2. DTB（空洞transformer ）

DTB的思想主要来自于文献2 Restormer，该文献将是下一篇研读的文献内容，是一篇将Transformer思想融入图像重建的文章。Transformer来自文章Attention is All You Need，具体是通过Q、K、V三个特征向量相互查询的方式实现的子注意力，即通过Q和K之间的相似性，对V进行投影。举例子来讲：算了，换别人举吧，这个博客有解释。自注意力机制的计算方式为：

${\rm{Attention}}({\bf{Q,K,V}}) = {\rm{soft}}\max \left( {{\bf{Q}}{{\bf{K}}^T}} \right){\bf{V}}\\ {\bf{\hat X}} = Attention({\bf{Q,K,V}}) + {\bf{X}}$
DTW结构
上图中表述了文章中对于global的branch，其中先进行了一次DSPMC的卷积，获得了特征密集、中间空洞的特征层，并进行了PD的额下采样（将多组下采样结果拼接后，不影响模块的大小），然后机内多次的DTB模块，文章中是六次，每一次的流程在途中的第二部分注意力机制，首先进行了特征通道的归一化，即Layer Normalization，之后采用1×1卷积将特征图复制三分，通过空洞卷积行程qkv的三个特征块（batch×ch×h×w）然后将h和w拉伸成1维向量，所以QKV的特征图在不考虑batch的情况下是二维的tensor，其中每一条红线表示一个通道（特征层）的所有特征，形成的注意力地图（Attention Map，batch×ch×ch）表征着不同特征曾之间的权重系数，对其按行（最后一维）进行softmax的归一化，减少不同特征层之间的梯度消失问题。最后对V进行映射后加上原始特征（忘画了）在经过前馈网络组成了每一个DTB的block。

三. 损失函数设计

未找到论文中明确的损失函数设计，通过代码查阅可知，采用模型输出和realnoisy图像自身（即模型输入）之间L1范数作为Loss函数，这也符合论文中所提自监督方法，如有不对敬请指正，代码内容如下。

@regist_loss
class self_L1():
    def __call__(self, input_data, model_output, data, module):
        if isinstance(model_output, dict):
            output = model_output['recon']
        else:
            output = model_output
        target_noisy = data['syn_noisy'] if 'syn_noisy' in data else data['real_noisy']

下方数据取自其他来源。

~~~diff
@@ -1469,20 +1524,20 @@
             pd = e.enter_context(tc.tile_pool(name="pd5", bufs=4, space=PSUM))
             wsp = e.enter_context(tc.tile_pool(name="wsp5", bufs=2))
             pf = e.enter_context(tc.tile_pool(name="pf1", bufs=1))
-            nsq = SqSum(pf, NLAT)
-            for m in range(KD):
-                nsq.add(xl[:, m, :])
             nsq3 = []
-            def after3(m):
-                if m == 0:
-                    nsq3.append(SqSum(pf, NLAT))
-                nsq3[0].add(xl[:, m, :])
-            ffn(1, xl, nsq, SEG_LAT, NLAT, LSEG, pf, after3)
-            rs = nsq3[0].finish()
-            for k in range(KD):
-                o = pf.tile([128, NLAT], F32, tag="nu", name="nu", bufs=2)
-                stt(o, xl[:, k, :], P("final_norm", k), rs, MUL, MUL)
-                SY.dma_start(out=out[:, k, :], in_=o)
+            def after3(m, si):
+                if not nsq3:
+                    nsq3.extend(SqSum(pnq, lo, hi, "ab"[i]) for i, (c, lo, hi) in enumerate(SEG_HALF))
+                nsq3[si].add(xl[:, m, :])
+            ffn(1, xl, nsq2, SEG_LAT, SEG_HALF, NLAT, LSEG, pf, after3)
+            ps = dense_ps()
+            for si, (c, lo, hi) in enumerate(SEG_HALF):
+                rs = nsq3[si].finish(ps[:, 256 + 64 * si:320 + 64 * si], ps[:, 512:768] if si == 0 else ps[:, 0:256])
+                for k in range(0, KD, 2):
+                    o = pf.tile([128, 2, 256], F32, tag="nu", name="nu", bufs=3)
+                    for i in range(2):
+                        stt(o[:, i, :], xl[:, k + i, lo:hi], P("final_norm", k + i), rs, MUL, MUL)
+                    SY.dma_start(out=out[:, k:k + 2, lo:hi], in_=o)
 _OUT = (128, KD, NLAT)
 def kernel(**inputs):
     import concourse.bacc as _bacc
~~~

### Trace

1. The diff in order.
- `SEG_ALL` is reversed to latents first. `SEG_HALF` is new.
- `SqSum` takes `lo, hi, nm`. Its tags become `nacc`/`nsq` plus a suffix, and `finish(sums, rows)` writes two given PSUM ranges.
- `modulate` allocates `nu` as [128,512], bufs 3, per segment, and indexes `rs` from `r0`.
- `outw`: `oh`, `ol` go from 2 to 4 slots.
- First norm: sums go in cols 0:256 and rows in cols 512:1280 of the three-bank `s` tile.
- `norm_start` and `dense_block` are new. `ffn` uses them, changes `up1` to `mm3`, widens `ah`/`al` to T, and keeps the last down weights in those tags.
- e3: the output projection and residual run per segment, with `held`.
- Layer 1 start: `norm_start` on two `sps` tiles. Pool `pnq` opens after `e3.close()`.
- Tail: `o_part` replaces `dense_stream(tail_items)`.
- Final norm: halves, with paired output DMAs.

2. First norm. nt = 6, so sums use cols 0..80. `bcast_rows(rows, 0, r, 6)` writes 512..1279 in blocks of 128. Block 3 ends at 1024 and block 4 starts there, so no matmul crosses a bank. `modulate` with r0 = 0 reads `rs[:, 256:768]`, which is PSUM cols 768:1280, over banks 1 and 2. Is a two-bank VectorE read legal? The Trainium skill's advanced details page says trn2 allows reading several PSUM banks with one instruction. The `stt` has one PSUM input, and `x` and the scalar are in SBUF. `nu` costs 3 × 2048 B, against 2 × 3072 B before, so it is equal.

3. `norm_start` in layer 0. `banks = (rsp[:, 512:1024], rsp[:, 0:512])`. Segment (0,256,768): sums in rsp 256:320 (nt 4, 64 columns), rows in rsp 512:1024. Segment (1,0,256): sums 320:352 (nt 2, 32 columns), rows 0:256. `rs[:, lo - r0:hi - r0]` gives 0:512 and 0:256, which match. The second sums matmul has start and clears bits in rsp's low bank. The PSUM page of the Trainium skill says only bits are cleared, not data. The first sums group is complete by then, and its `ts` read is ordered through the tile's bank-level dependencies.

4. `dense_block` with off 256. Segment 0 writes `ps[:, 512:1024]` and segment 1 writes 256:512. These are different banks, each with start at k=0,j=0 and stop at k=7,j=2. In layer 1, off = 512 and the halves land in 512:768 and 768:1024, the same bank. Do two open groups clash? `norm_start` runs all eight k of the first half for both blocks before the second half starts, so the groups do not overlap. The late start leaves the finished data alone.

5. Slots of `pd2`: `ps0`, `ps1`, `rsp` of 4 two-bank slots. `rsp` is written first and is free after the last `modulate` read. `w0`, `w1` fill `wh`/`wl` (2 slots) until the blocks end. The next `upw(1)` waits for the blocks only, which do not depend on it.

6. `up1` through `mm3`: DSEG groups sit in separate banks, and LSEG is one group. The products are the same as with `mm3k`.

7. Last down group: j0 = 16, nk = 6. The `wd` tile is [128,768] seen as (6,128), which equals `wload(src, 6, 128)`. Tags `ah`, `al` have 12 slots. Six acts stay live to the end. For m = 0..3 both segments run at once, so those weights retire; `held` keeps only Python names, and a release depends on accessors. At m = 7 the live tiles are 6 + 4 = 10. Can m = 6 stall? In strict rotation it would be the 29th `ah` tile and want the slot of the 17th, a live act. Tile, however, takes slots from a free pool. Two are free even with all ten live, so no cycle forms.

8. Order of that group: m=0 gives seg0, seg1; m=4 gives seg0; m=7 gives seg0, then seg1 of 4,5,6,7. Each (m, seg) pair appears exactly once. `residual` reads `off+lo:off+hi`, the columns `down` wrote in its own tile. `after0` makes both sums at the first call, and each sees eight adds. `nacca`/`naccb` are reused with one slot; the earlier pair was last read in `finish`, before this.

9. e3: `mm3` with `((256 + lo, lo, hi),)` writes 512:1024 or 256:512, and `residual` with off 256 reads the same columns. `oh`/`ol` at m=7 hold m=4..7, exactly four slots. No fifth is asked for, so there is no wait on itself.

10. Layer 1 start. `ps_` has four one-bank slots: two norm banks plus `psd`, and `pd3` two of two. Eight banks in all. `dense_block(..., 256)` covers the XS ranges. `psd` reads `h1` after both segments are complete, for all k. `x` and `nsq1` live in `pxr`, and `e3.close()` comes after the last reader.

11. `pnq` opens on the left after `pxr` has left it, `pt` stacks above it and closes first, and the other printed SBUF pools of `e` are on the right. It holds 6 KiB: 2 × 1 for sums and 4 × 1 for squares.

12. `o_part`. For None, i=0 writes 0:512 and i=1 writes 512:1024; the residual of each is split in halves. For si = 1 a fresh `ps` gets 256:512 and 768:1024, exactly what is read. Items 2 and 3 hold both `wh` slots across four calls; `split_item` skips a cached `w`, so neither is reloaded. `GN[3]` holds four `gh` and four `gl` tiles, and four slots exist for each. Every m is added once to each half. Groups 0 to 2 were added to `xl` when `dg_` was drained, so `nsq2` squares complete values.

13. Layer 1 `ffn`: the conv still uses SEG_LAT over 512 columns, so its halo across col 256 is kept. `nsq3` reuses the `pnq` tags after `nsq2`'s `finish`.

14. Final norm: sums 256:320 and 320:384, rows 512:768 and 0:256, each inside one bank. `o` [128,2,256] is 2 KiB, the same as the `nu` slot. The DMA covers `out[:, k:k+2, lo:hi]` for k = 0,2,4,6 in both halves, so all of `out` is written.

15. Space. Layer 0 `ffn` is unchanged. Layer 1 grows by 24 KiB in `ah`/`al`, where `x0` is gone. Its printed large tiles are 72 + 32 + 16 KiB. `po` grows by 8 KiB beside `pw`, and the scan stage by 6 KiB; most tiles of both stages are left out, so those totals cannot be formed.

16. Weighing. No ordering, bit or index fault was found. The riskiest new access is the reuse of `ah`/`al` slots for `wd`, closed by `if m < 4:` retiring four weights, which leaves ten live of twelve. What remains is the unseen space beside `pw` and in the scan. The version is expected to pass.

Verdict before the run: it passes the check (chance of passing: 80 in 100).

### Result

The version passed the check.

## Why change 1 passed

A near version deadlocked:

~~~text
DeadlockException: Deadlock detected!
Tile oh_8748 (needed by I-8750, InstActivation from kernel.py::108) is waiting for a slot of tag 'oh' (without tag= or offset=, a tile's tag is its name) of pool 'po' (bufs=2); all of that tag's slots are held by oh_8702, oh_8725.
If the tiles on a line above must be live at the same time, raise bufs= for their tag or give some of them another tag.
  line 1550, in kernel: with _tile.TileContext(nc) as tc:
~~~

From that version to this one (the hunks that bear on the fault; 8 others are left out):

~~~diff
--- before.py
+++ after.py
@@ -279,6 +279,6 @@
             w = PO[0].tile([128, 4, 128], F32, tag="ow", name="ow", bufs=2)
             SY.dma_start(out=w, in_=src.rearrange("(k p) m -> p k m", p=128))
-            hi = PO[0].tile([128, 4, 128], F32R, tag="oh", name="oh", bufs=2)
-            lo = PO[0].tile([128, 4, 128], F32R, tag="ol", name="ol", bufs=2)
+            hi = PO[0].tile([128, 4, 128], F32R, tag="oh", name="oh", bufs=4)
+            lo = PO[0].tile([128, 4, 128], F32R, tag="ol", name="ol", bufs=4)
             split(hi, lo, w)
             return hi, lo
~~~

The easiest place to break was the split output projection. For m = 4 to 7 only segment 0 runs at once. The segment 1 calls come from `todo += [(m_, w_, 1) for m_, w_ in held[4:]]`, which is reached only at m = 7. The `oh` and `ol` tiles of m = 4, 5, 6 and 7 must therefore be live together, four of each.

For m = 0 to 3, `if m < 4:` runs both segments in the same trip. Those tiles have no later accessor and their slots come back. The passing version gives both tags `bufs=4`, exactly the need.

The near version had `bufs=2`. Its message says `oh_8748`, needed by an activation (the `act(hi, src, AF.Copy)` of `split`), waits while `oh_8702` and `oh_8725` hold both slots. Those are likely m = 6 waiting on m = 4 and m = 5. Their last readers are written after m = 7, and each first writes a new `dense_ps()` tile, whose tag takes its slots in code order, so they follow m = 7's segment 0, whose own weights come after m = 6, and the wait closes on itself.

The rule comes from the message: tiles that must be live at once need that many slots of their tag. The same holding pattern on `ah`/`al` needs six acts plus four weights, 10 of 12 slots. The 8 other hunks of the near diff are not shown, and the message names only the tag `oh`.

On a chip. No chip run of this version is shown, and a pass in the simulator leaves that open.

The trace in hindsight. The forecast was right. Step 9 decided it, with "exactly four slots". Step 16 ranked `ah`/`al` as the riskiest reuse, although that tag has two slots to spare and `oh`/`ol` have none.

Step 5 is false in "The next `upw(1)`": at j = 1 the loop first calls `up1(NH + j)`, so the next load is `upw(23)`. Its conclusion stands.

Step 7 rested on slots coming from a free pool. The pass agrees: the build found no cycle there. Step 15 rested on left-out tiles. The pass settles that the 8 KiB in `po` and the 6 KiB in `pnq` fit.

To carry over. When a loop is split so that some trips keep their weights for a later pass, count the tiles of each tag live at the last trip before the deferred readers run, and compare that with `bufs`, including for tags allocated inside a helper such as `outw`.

        return F.l1_loss(output, target_noisy)

总结

总的来说，本文无论是逻辑上还是代码的质量上都较AP-BSN有一定的差距，但是其主要创行点在于结合了transformer获取了图像的全局特征参与局部的去噪，这对于一些较低频（具有明显缓变结构）的背景噪声特征具有较好的表达能力。

网络的参数量较AP-BSN有较大的变化；
本文的两篇主要参考文献为：
- Lee, W., et al. (2022). Ap-bsn: Self-supervised denoising for real-world images via asymmetric pd and blind-spot network. Proceedings of the IEEE/CVF Conference on Computer Vision and Pattern Recognition.
- Zamir, S. W., et al. (2022). Restormer: Efficient transformer for high-resolution image restoration. Proceedings of the IEEE/CVF conference on computer vision and pattern recognition.

另外该论文的参考引用格式为，感谢作者在图像去噪领域做出的贡献：
Wang, Z., et al. (2023). LG-BPN: Local and Global Blind-Patch Network for Self-Supervised Real-World Denoising. Proceedings of the IEEE/CVF Conference on Computer Vision and Pattern Recognition.